荒木 薬剤師は患者さんに合わせて対応することが求められ、人間性(ヒューマニティー)が重要であることはいつの時代も変わらないと思います。また、どんなに薬物治療が複雑化しても、あらゆる薬物に関する基礎知識や薬物療法への深い理解が重要であることも変わらないと思います。薬物療法を深く理解し膨大な知識をもつ薬剤師からの説明であれば、患者さんも安心して聞いてもらえると思います。そのようなヒューマニティーと奥深い知識を学ぶことができる環境を築いていきたいと思っています。

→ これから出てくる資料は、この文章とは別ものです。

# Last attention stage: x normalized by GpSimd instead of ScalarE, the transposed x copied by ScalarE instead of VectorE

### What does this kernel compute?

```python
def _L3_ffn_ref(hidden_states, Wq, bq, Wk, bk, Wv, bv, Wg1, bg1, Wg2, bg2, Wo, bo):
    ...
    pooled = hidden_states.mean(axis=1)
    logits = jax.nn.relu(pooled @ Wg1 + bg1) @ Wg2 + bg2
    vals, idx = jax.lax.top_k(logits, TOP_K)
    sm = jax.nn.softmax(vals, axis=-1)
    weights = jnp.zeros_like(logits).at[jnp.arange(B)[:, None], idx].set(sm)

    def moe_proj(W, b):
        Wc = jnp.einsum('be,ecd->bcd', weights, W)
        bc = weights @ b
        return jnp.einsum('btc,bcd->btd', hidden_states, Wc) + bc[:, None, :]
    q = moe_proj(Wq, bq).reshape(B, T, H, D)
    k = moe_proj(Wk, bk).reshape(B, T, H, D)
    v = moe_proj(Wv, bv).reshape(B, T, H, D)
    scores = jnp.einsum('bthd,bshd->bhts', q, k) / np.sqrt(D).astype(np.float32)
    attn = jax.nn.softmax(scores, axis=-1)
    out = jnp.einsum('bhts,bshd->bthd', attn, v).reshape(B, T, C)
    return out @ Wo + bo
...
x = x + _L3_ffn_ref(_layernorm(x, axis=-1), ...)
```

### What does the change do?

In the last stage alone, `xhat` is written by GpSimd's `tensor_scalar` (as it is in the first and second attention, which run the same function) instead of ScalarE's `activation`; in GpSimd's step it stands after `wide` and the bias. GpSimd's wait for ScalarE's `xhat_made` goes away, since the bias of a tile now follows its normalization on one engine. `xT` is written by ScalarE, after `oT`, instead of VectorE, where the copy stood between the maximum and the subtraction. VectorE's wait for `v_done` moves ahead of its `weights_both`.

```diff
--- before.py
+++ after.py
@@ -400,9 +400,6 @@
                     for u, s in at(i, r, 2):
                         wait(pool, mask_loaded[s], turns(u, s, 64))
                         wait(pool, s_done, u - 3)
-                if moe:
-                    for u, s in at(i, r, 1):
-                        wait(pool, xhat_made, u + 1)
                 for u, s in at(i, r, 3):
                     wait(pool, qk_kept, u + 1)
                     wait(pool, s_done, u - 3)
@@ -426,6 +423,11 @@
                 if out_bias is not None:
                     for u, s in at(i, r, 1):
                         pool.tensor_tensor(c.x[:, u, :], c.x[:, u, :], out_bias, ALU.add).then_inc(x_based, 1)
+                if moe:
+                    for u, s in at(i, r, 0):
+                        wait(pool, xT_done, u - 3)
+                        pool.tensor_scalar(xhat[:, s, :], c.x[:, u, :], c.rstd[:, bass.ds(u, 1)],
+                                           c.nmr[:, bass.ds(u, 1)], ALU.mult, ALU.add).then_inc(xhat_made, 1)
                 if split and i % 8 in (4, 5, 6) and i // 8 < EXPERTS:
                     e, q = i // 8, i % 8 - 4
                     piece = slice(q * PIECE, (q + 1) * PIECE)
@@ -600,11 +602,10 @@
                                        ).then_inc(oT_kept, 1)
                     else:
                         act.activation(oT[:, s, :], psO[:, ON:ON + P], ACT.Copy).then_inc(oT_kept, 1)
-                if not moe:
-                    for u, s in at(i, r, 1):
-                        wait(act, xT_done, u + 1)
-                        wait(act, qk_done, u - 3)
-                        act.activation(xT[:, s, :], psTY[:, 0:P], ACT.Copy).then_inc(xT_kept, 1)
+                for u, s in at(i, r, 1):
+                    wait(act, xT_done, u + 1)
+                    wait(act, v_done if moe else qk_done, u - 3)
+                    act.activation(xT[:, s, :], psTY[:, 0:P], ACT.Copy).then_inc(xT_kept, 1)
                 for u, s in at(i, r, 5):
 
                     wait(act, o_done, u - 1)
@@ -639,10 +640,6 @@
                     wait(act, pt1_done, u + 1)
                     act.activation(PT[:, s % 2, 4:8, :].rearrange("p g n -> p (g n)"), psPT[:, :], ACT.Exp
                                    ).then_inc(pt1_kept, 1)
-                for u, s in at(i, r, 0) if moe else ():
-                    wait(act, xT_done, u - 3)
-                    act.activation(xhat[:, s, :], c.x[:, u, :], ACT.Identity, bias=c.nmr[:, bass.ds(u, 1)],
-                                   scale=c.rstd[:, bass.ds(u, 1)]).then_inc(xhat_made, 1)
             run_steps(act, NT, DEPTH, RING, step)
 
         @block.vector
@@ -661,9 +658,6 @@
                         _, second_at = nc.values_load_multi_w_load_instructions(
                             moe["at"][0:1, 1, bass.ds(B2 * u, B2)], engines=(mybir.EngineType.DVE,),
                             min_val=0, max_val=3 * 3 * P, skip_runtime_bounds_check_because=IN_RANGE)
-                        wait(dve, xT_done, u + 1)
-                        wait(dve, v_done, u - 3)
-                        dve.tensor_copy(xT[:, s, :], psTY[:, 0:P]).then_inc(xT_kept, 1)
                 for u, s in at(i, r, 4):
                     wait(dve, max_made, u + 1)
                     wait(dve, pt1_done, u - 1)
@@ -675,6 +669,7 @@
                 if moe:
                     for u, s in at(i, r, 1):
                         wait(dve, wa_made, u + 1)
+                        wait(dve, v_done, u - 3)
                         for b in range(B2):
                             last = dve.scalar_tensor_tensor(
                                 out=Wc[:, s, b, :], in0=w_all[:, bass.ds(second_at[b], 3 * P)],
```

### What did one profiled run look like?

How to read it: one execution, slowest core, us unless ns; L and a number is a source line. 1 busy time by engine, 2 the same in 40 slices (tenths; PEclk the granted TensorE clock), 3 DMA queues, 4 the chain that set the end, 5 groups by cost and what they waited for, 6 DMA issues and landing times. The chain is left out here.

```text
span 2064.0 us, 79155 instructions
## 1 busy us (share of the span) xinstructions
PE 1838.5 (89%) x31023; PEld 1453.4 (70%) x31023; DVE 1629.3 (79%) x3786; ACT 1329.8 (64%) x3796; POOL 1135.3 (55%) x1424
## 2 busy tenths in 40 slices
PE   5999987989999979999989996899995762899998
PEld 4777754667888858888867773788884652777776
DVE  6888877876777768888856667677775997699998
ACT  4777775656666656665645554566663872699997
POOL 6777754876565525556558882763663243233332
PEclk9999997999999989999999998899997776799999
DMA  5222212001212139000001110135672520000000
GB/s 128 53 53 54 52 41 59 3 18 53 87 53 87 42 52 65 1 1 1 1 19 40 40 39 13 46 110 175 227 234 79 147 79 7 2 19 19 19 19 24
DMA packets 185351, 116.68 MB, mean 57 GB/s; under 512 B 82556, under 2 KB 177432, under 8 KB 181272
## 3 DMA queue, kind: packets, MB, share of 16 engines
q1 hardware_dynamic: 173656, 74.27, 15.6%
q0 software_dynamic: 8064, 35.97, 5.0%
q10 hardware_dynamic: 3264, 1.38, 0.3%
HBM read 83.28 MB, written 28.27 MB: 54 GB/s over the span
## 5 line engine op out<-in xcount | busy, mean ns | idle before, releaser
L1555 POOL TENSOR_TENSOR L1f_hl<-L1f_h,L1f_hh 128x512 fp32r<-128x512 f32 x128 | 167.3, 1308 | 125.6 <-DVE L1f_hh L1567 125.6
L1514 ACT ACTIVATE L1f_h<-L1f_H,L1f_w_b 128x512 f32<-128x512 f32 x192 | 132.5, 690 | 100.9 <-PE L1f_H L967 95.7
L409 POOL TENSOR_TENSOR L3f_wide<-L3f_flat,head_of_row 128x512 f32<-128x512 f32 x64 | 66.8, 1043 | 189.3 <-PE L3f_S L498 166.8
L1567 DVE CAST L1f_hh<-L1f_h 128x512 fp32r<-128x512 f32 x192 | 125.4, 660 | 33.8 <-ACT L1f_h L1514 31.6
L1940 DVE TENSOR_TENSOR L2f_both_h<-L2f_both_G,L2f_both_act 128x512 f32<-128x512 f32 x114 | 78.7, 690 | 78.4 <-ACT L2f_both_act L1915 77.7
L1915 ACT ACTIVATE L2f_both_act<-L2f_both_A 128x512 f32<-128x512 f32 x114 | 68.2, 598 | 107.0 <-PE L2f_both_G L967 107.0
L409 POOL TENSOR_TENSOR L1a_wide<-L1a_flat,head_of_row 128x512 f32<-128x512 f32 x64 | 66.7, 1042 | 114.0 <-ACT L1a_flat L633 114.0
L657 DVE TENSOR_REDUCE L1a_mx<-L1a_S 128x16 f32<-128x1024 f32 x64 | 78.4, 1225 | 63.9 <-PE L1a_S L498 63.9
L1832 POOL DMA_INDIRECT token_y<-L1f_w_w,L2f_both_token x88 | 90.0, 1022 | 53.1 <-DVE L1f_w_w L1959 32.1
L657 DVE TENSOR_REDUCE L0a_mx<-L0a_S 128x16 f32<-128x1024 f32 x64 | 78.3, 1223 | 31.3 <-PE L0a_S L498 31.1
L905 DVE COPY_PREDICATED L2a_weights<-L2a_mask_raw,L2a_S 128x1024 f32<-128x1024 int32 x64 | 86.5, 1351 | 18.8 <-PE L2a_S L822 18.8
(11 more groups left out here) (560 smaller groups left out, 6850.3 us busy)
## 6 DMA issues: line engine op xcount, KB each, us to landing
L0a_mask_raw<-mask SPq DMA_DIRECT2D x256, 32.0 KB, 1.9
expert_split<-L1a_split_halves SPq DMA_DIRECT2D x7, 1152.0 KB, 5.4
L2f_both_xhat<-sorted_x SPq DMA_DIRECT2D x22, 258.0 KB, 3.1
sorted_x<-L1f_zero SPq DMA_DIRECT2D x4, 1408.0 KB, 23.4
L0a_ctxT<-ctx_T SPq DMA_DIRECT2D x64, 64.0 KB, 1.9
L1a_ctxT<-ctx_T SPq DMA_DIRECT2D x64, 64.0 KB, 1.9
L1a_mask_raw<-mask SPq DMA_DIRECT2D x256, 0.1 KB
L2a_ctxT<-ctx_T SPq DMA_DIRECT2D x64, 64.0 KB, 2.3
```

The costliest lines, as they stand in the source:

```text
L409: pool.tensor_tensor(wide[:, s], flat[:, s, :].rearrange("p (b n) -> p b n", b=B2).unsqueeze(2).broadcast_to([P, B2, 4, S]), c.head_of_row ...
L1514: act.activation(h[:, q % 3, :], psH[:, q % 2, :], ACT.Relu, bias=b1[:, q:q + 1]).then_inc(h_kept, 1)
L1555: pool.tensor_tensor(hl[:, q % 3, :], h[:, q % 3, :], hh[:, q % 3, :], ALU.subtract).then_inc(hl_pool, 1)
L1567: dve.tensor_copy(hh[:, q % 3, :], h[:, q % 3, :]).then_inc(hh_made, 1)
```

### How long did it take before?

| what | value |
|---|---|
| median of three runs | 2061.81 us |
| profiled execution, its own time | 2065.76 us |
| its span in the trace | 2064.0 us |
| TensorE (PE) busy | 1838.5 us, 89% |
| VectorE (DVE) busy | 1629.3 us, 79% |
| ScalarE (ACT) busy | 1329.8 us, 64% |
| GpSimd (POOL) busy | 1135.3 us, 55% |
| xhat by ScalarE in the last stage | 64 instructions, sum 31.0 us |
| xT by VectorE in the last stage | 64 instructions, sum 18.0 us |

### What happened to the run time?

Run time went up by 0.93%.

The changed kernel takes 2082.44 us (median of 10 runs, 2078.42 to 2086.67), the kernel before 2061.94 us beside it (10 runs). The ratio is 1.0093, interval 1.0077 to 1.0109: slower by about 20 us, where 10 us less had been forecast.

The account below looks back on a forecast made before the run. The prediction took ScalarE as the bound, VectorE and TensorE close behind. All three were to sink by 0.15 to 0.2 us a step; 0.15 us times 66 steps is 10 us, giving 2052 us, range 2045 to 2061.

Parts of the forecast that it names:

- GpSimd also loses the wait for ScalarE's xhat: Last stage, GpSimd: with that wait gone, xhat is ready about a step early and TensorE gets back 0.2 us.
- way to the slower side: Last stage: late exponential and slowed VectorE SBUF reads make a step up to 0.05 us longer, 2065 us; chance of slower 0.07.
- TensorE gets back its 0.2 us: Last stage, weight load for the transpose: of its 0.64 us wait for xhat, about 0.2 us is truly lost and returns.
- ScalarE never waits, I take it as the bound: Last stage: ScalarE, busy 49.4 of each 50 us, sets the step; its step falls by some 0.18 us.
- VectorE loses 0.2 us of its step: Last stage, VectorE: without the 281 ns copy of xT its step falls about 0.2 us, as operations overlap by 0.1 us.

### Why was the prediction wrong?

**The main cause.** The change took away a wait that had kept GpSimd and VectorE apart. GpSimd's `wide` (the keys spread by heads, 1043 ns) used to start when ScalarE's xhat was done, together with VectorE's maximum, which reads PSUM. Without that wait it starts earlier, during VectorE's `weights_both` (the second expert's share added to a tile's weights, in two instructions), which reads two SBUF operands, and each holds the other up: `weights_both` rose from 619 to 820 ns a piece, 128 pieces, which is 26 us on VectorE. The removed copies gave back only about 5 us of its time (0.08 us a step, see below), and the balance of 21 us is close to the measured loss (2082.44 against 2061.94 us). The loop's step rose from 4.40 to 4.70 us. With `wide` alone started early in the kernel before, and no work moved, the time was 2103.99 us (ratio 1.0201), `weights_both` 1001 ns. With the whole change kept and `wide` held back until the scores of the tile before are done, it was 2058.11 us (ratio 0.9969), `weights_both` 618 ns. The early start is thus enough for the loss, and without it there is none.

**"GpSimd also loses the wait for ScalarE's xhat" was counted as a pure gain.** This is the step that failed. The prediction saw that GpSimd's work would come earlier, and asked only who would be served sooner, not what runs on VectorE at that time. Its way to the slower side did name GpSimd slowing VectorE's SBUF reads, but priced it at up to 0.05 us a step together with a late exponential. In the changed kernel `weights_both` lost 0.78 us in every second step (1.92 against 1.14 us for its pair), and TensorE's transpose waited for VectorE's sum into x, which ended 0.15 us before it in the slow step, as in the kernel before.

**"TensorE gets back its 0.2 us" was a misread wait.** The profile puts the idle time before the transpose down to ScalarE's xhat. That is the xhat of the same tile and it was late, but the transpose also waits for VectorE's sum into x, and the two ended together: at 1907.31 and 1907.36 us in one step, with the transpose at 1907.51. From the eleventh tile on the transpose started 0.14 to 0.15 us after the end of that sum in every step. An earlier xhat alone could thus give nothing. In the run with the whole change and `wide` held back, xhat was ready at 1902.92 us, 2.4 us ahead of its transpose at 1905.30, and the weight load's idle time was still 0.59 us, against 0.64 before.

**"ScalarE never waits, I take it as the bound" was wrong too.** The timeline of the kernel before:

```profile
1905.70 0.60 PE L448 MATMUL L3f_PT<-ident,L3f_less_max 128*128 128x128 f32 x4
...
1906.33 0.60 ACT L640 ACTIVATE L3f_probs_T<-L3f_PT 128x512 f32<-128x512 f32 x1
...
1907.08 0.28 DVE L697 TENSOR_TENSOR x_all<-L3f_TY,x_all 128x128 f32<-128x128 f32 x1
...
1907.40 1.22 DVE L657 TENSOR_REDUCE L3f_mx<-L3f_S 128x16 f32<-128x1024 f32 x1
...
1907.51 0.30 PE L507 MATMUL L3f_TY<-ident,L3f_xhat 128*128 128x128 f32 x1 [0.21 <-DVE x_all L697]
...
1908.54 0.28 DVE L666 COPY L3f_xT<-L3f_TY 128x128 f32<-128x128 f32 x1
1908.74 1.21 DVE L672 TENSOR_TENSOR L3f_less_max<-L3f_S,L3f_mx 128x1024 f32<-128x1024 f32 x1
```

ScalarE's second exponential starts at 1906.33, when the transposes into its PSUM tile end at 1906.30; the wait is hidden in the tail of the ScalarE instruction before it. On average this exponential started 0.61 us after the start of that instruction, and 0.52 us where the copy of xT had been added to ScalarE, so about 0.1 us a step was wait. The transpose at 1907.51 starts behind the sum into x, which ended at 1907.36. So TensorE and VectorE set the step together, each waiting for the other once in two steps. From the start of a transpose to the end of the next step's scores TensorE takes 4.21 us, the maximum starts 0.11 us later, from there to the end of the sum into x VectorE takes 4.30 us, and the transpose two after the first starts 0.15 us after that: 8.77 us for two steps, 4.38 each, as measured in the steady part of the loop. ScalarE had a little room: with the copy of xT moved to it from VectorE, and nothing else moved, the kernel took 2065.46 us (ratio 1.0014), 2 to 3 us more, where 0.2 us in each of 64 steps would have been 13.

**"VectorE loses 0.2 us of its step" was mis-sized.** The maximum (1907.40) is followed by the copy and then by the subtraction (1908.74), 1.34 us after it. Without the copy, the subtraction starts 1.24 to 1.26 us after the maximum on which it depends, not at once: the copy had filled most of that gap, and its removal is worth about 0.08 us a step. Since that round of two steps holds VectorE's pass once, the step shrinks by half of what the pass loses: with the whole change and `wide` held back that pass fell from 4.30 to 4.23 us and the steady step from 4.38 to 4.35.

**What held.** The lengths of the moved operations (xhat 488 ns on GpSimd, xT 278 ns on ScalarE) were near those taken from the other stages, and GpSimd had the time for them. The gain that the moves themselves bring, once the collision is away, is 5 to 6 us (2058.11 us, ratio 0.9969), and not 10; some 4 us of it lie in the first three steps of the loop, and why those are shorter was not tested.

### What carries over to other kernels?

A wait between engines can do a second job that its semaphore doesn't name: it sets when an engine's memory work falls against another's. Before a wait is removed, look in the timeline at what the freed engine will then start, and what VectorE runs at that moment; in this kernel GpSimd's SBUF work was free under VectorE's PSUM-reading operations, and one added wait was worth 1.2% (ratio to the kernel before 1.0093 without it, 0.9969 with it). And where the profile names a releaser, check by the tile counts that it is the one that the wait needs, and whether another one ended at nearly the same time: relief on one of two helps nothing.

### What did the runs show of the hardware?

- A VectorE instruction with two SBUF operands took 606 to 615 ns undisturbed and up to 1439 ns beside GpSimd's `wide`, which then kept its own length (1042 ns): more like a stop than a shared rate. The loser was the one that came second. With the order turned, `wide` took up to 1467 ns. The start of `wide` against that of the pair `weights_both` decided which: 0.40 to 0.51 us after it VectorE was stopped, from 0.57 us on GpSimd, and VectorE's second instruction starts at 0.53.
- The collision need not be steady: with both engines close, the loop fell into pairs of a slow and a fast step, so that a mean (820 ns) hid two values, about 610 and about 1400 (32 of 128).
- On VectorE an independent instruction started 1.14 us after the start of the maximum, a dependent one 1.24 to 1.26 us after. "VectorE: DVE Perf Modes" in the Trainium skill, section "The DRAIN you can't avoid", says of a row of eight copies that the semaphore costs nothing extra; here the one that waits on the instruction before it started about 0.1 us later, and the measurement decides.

 一方で、教育に注力することで教育者が疲弊してしまっては元も子もありません。いかに持続可能な教育システムを構築するかといった視点も必要だと思います。そのためには、個々の施設における事例やアイデアなどを集約することが重要です。学会や懇親会などを活用して施設間で情報を共有することで、次のステップの教育を実現していきたいと思っています。

薬剤師の存在意義を考え、教える薬剤師であってほしい

山本 おそらく今、薬剤師が担っている業務の多くが、それほど遠くない将来にロボット技術とAIに置き換えられる時代が来るでしょう。そのときに真に問われるのは、薬剤師とは何をしてくれる人なのかを明確に提示できるかだと思います。何をすれば社会の多くの人たちから、「この人がいてくれてよかった」と思ってもらえるのかを常に考える薬剤師であってほしいと思います。そして、その重要性を教えられる教育者が存在してほしいと思っています。